Before making a call to either burn or lock, you will have to call the token contract (except when locking eth) and approve the BridgeBank contract to spend the amount of tokens that you are transferring over the bridge. If eth is being transferred over the bridge, there is no approval to make, simply send the eth with the lock transaction and make sure that the amount of eth in wei exactly matches the _amount you pass in to the function.
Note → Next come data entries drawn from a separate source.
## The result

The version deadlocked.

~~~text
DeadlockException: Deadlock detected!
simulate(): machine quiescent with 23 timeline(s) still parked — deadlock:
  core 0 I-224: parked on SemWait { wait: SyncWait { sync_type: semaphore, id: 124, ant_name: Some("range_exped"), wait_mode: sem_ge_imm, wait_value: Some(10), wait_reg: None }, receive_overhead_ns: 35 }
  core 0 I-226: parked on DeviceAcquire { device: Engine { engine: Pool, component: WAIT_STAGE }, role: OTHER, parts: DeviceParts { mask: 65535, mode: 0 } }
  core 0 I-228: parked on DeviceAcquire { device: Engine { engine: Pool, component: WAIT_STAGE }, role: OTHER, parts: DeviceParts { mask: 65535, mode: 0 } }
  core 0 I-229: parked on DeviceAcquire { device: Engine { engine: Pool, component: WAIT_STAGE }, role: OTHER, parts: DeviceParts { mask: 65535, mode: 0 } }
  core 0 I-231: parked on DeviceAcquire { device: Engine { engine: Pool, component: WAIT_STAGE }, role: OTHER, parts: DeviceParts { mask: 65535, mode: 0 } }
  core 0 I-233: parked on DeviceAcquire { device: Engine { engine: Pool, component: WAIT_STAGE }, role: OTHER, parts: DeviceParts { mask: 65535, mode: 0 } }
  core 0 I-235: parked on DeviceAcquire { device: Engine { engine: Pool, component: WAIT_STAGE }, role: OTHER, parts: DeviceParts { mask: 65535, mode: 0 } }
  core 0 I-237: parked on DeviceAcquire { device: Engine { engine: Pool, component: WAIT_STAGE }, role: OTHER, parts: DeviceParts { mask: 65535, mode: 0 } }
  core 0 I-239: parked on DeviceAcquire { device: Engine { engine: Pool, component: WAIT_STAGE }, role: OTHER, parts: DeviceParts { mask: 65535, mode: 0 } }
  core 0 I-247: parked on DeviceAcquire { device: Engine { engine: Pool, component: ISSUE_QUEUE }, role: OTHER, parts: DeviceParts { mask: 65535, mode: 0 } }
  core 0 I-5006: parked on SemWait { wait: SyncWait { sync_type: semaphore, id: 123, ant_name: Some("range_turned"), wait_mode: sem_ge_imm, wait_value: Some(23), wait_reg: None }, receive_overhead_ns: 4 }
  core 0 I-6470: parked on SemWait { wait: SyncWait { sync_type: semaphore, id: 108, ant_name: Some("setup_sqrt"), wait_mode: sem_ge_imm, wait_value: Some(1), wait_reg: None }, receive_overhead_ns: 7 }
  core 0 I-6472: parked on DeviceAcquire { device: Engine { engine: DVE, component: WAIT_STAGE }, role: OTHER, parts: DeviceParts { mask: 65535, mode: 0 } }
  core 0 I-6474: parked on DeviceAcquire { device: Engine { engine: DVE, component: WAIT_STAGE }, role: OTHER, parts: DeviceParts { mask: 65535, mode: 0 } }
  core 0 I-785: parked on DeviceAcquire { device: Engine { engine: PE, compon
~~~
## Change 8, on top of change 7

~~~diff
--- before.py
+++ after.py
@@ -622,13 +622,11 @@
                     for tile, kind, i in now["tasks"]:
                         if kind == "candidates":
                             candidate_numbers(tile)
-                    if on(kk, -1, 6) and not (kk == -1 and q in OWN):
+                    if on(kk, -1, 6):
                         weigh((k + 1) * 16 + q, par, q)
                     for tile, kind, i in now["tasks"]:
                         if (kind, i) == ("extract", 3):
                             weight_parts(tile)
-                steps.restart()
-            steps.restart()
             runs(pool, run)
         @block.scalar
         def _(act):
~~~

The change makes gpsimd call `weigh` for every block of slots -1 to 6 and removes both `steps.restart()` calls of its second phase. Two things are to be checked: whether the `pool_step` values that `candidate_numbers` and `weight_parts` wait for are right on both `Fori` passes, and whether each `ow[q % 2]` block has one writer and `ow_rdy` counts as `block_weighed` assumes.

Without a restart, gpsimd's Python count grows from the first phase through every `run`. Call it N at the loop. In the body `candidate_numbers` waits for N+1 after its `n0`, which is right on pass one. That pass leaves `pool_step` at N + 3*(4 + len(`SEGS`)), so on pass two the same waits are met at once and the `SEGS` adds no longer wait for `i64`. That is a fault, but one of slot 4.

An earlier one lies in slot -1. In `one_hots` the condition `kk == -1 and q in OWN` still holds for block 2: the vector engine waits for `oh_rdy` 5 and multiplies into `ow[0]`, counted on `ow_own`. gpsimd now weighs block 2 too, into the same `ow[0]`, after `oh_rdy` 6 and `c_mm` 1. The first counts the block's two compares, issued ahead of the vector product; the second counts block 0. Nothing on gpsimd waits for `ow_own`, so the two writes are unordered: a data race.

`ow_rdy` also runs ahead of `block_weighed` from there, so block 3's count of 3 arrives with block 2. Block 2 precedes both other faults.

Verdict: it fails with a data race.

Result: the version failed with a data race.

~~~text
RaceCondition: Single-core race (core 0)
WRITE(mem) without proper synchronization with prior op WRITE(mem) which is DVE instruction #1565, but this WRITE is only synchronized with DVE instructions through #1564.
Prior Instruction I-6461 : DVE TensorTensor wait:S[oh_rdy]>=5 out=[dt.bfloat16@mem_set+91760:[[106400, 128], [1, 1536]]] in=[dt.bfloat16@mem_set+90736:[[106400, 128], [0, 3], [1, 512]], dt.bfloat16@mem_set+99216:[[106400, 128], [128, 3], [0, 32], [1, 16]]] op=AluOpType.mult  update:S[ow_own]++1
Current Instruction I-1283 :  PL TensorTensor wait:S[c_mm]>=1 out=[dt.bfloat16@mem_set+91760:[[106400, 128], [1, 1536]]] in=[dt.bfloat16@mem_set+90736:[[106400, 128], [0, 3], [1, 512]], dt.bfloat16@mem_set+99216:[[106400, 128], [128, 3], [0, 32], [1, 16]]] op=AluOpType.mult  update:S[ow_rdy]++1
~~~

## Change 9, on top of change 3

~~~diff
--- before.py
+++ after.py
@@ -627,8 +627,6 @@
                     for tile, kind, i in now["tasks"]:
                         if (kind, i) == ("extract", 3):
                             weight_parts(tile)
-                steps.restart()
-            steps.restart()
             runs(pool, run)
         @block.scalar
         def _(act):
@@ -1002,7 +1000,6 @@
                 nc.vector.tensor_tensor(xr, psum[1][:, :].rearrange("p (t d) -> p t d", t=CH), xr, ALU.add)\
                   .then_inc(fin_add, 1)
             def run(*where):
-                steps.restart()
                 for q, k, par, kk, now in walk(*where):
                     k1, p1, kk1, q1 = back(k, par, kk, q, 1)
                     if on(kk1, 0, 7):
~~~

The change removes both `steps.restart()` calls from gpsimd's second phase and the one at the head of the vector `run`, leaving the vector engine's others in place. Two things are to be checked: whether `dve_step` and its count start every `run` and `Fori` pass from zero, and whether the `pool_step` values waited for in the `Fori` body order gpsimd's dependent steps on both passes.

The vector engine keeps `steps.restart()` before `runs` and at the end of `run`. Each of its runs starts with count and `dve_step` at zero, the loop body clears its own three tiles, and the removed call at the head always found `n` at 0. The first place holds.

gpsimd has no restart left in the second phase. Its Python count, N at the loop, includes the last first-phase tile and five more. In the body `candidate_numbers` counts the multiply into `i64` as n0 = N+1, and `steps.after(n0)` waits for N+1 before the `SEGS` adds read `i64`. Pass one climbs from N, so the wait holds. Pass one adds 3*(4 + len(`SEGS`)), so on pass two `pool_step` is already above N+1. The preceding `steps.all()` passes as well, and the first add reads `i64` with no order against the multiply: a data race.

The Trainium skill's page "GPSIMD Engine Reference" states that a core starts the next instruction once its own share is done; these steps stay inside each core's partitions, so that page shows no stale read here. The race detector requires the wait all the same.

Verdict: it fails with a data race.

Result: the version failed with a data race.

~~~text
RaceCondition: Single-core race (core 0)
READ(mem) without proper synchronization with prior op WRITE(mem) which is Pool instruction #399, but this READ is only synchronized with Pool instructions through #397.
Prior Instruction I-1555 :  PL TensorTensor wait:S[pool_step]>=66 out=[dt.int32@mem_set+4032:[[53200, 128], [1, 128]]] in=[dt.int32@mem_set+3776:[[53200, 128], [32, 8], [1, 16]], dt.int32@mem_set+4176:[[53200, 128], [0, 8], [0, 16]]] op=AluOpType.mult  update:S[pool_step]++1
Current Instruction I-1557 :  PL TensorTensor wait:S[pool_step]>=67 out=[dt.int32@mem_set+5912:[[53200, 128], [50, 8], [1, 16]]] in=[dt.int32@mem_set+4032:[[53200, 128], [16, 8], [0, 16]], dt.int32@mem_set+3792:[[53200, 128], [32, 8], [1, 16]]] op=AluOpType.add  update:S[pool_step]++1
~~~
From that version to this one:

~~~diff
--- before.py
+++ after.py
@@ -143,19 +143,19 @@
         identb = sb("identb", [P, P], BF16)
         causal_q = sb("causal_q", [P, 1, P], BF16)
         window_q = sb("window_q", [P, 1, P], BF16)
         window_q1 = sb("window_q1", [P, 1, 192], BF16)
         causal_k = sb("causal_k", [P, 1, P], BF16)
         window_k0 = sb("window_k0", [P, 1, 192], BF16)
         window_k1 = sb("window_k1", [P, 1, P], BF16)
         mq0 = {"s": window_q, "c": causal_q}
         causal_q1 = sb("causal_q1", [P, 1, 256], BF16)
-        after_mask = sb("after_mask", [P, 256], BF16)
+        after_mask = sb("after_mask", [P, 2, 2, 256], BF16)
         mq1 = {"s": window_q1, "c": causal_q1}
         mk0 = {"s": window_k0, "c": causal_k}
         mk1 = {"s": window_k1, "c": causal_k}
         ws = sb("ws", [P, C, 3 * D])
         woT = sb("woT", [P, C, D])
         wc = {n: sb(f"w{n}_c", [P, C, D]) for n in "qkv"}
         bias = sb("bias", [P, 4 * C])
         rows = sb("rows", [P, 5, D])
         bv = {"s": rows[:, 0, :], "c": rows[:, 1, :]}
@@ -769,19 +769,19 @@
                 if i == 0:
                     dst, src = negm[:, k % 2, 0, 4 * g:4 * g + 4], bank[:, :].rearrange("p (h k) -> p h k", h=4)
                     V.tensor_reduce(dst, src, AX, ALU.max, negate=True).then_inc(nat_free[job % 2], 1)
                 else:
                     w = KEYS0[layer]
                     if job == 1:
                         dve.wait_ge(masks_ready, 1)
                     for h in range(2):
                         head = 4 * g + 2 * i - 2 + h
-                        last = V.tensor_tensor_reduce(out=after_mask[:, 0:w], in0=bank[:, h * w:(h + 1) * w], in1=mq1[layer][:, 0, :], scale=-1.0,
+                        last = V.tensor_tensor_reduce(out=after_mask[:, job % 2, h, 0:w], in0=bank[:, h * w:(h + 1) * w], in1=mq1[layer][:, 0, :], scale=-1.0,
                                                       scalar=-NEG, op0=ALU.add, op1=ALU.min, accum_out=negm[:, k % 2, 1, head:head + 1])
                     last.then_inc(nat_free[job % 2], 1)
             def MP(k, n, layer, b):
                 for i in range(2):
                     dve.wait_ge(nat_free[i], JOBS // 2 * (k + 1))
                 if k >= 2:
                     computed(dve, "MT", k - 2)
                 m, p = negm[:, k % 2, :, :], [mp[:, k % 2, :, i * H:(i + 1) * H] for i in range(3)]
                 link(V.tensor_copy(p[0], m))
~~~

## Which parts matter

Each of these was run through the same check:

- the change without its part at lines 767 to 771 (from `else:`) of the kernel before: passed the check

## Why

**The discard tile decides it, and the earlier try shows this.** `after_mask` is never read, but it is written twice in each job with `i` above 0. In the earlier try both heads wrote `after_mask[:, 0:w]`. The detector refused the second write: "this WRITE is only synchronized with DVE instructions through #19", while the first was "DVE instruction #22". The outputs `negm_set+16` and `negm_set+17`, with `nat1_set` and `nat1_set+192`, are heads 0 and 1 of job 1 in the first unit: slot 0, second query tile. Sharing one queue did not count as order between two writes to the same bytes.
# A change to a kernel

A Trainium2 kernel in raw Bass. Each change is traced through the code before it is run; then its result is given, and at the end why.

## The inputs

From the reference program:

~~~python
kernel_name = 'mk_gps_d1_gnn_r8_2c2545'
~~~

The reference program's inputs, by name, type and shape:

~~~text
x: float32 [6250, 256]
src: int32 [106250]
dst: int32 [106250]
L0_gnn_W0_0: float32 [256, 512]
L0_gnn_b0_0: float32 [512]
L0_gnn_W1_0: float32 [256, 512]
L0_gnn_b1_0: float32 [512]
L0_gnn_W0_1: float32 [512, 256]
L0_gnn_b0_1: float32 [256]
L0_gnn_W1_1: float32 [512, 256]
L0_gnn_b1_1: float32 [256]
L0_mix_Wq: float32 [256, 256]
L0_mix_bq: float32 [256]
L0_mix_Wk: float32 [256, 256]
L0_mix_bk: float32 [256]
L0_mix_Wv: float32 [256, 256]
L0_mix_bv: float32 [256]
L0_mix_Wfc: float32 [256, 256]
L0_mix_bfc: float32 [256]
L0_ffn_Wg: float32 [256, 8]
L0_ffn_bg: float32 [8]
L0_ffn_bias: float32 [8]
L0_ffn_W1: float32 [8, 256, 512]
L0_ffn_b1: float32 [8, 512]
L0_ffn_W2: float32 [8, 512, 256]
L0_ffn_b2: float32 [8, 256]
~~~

If the amount of eth does not match the _amount variable, the function will revert.
burn(
bytes memory _recipient, // sifaddress
address _token, // token address
uint256 _amount uint256
)
lock(
bytes memory _recipient, // sifaddress
address _token, // token address, 0x if ethereum
uint256 _amount // amount of tokens
)
The BridgeBank Contract will maintain a whitelist of both sifchain native ERC20 tokens and ethereum native ERC20 tokens that are whitelisted. The reason that this whitelist needs to exist is because the relayer broadcasts transactions based off of token symbols in the ERC20. This created a condition where an attacker could spin up a new ERC20 token, give it a name of a token that was already in existence on sifchain, lock the token in the BridgeBank, then receive that asset on sifchain. Once they had that sifchain asset, they would transfer it across the bridge back to ethereum where they would receive real tokens and not the fake ones that they had locked up. The whitelist removes the possibility of this behavior occuring.
The CosmosBridge Contract creates and stores new prophecies, but delegates the signing off on prophecies to the Oracle contract. Once the oracle contract says that the prophecy claim has been signed off on, then the CosmosBridge makes a call to the bridgebank to unlock or mint the funds. Only ethereum addresses that are whitelisted in the Valset contract will be able to create new Prophecies and sign off on them.
While designing Peggy, there were some unique design challenges that were faced. The main one being that the ERC20 token, erowan, that represented a claim to rowan on sifchain, was going to be created before peggy and sifchain was going to be deployed to mainnet. Because of this, a solution needed to be implemented to make erowan a cosmos native token that the BridgeBank controlled without using the createNewBridgeToken function as the token would already exist. To remedy this, an Admin API was built to wire in erowan as a sifchain native even though the BridgeBank did not create the token. This led to the creation of the function addExistingBridgeToken, where an admin can wire in erowan as a sifchain native asset. Only the admin can call this function. Calling this function adds the token to the cosmos native token whitelist so that it can be burned.
Addtionally, a script was created to call this admin api and wire in erowan to the bridgebank. This script is called setup_eRowan.js and resides inside the scripts folder in the smart-contracts directory. There are instructions on how to use this script inside of the Deployment.md file.
Currently, the smart contracts are upgradeable which allows us to fix them should any bugs arise. In time, the control of these smart contracts will be handed over to SifDAO for control or the admin abilities completely removed for full decentralization.